Dear UM Family,
As we prepare to welcome students to campus for fall semester, we do so in a world that is dramatically changed from only a few months ago. The pandemic has impacted the ways we interact with one another and focused our attention on protecting the most vulnerable among us. Likewise, the killing of George Floyd has caused us to examine our hearts and our actions as we confront the issue of racial inequity in the distribution of justice in our country.
This week, I received an email from a recent graduate who loves her university, but also urges us to do more. She asked that we send a statement saying that we care and show people that Christianity believes in unity. I told her I disagreed with one thing she said – I feel it is not enough to “say” that we care. Actions speak louder than words. To that end, this fall we will form a diversity committee of students, faculty and staff to assess diversity on campus and recommend initiatives. Before the COVID situation forced us to move online, I had met with local government and school officials about partnerships that would lead to more minority students from our community at the university. We have been discussing partnerships where our faculty would go to these schools to help assist their students in preparing for college. I look forward to resuming those conversations, and initiating many more.
The world is a broken place, and there is much to do. Yet in the midst of this brokenness, there is Hope. Jesus gave us the guiding principle for us all to follow. He never said that we would be counted among His followers based on our political party, the color of our skin, or our economic status. In John 13:35, He said we would be known as His disciples if we love one another. I am troubled that so many in our world only deal in hate. Dr. Martin Luther King, Jr. beautifully expressed the futility of this path when he noted that “darkness cannot drive out darkness; only light can do that. Hate cannot drive out hate; only love can do that.” The love that the world needs today comes from the sincere desire to be like Jesus.
May we never as a nation or as a university think that we have perfected Christ-like love. The goal of the framers of the United States Constitution was to form a “more perfect” Union. This is still a work in progress. My prayer is that we all do our part in Christ-like love to keep pressing toward that goal.
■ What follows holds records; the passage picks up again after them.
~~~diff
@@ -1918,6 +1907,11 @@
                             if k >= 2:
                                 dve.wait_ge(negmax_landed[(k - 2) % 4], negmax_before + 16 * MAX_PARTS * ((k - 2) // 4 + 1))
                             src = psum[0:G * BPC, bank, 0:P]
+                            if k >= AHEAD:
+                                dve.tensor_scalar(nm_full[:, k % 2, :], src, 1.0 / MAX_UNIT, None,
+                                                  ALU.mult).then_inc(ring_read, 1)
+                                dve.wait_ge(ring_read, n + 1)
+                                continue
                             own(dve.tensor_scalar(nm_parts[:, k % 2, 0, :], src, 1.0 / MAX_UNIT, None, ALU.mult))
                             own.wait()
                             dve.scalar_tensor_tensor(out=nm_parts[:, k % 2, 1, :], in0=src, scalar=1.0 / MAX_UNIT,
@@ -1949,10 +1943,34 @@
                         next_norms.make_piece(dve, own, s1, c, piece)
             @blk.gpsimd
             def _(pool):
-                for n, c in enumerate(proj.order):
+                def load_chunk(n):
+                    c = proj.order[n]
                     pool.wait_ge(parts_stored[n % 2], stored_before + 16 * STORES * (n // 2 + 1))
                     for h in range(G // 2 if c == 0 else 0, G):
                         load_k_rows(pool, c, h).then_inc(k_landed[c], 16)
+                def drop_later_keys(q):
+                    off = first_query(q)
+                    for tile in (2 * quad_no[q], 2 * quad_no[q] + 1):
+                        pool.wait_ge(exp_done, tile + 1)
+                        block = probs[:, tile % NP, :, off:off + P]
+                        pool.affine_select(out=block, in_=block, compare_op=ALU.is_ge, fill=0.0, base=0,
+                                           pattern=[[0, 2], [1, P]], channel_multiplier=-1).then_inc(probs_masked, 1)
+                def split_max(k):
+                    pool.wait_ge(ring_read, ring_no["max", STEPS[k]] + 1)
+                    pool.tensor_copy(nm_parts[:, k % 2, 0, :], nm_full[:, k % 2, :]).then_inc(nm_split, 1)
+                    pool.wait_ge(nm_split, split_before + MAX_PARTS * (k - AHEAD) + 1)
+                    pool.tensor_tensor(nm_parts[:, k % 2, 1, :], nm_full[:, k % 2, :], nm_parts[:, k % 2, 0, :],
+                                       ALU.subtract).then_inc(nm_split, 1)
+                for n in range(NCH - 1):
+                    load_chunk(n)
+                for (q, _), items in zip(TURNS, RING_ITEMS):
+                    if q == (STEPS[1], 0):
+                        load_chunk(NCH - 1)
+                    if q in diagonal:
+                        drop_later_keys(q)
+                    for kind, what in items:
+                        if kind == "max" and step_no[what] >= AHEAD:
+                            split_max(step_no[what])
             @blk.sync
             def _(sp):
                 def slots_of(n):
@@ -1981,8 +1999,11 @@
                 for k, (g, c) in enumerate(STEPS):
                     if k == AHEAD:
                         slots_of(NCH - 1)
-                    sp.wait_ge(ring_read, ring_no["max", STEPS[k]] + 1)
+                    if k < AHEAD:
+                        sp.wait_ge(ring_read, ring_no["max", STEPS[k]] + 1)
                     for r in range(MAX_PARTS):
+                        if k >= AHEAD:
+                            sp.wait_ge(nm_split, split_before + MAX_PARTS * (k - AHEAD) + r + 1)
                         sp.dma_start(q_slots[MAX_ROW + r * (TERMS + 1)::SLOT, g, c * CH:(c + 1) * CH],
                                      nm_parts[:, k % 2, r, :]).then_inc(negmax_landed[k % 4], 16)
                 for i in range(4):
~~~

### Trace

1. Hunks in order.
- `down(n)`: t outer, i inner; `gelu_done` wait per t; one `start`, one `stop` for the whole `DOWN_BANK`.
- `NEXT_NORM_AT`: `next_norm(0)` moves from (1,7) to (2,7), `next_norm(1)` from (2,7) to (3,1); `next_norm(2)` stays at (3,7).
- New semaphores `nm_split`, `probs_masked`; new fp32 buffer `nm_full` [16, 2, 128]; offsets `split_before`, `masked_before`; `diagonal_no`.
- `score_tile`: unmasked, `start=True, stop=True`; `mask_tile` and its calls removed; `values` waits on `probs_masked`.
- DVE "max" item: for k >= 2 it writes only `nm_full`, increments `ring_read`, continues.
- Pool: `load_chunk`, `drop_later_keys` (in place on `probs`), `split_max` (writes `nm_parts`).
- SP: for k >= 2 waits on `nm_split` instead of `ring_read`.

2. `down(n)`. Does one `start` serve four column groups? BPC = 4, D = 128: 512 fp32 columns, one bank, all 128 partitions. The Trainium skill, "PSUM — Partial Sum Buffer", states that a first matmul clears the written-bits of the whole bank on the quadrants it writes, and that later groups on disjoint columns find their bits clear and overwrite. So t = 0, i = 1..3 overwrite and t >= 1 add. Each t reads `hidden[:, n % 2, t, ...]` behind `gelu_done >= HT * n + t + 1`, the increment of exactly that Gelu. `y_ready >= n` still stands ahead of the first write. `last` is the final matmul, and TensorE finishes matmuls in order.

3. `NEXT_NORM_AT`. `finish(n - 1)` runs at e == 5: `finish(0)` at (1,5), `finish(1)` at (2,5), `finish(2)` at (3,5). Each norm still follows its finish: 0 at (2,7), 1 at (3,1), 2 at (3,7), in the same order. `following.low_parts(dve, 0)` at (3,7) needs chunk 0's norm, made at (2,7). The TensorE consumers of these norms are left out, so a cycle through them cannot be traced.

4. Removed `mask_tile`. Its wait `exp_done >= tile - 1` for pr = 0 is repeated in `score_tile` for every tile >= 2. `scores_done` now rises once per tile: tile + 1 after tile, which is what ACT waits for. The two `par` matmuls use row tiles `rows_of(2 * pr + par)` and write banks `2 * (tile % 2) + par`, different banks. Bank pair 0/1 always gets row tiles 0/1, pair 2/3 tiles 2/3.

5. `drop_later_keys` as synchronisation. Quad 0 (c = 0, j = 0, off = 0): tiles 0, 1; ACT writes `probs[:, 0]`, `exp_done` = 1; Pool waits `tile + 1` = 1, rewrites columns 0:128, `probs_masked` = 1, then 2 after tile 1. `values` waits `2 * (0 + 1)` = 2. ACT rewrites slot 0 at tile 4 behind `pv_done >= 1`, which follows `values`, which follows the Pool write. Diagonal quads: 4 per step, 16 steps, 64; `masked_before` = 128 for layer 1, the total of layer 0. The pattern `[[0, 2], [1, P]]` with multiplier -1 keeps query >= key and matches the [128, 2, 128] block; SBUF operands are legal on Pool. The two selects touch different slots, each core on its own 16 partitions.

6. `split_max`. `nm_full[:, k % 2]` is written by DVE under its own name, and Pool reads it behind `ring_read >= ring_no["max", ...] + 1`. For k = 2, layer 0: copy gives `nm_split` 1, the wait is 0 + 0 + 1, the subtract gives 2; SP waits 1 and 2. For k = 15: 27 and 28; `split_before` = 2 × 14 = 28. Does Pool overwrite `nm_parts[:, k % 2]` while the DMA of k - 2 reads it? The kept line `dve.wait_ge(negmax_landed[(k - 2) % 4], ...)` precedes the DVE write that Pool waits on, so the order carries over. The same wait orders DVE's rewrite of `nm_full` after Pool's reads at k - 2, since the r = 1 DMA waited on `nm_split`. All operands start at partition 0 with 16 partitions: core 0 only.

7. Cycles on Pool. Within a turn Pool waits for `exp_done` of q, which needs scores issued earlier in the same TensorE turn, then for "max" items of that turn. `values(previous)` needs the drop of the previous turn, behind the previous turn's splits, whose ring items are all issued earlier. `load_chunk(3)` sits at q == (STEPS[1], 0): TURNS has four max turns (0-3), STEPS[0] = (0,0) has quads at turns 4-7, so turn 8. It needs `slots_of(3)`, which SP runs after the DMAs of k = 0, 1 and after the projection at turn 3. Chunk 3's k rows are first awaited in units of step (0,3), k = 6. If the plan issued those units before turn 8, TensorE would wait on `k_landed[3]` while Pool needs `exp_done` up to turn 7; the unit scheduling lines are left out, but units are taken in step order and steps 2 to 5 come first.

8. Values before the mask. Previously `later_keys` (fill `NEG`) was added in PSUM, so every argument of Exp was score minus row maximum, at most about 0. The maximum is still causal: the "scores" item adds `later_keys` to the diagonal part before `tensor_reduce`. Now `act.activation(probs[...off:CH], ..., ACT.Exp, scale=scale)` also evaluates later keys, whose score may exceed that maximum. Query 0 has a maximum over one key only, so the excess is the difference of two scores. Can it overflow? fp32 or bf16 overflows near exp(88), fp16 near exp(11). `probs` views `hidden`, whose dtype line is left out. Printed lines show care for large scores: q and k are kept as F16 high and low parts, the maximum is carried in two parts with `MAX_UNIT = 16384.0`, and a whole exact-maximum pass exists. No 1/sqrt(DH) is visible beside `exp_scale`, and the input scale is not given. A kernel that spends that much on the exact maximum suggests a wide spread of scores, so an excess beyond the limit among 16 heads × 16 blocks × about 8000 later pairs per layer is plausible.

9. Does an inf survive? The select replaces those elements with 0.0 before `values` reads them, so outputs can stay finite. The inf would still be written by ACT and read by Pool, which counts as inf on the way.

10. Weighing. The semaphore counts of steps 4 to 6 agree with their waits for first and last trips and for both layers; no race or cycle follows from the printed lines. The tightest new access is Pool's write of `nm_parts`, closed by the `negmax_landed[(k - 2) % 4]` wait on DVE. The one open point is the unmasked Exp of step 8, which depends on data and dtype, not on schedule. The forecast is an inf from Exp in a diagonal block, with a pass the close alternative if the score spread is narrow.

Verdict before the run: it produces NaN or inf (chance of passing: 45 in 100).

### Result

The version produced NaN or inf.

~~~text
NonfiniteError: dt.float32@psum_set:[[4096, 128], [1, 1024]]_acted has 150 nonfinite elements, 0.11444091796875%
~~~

The University of Mobile exists to shine the light of Christ’s love throughout this broken world. We do this through all alumni, students, faculty, staff and supporters who live out this belief.
We do this through you.
Lonnie Burnett, PhD
President
University of Mobile
Lonnie Burnett, Ph.D., is the fifth president of his alma mater, the University of Mobile. A long-time professor of history, dean and administrator at UM, Dr. Burnett previously taught U.S. history at the middle and high school levels in the Mobile County Public School System. Dr. Burnett has served as a member of the Saraland City School Board since 2010 and was one of five school board members statewide to be named to the 2017 All-State School Board by the Alabama Association of School Boards. He received the university’s Mitford Ray Megginson Research Award in 2006 and is the author of two books published by the University of Alabama Press, “Henry Hotze: Confederate Propagandist,” and “The Pen Makes a Good Sword: John Forsyth of the Mobile Register.” He has written numerous articles, book chapters and reviews, and is managing editor for The Alabama Review, a quarterly journal of Alabama history published by the Alabama Historical Association in cooperation with the University of Mobile. He is an active member of Redemption Church in north Mobile. His wife, Lynne, and daughter, Lauren Burnett Wetzel, are both University of Mobile graduates.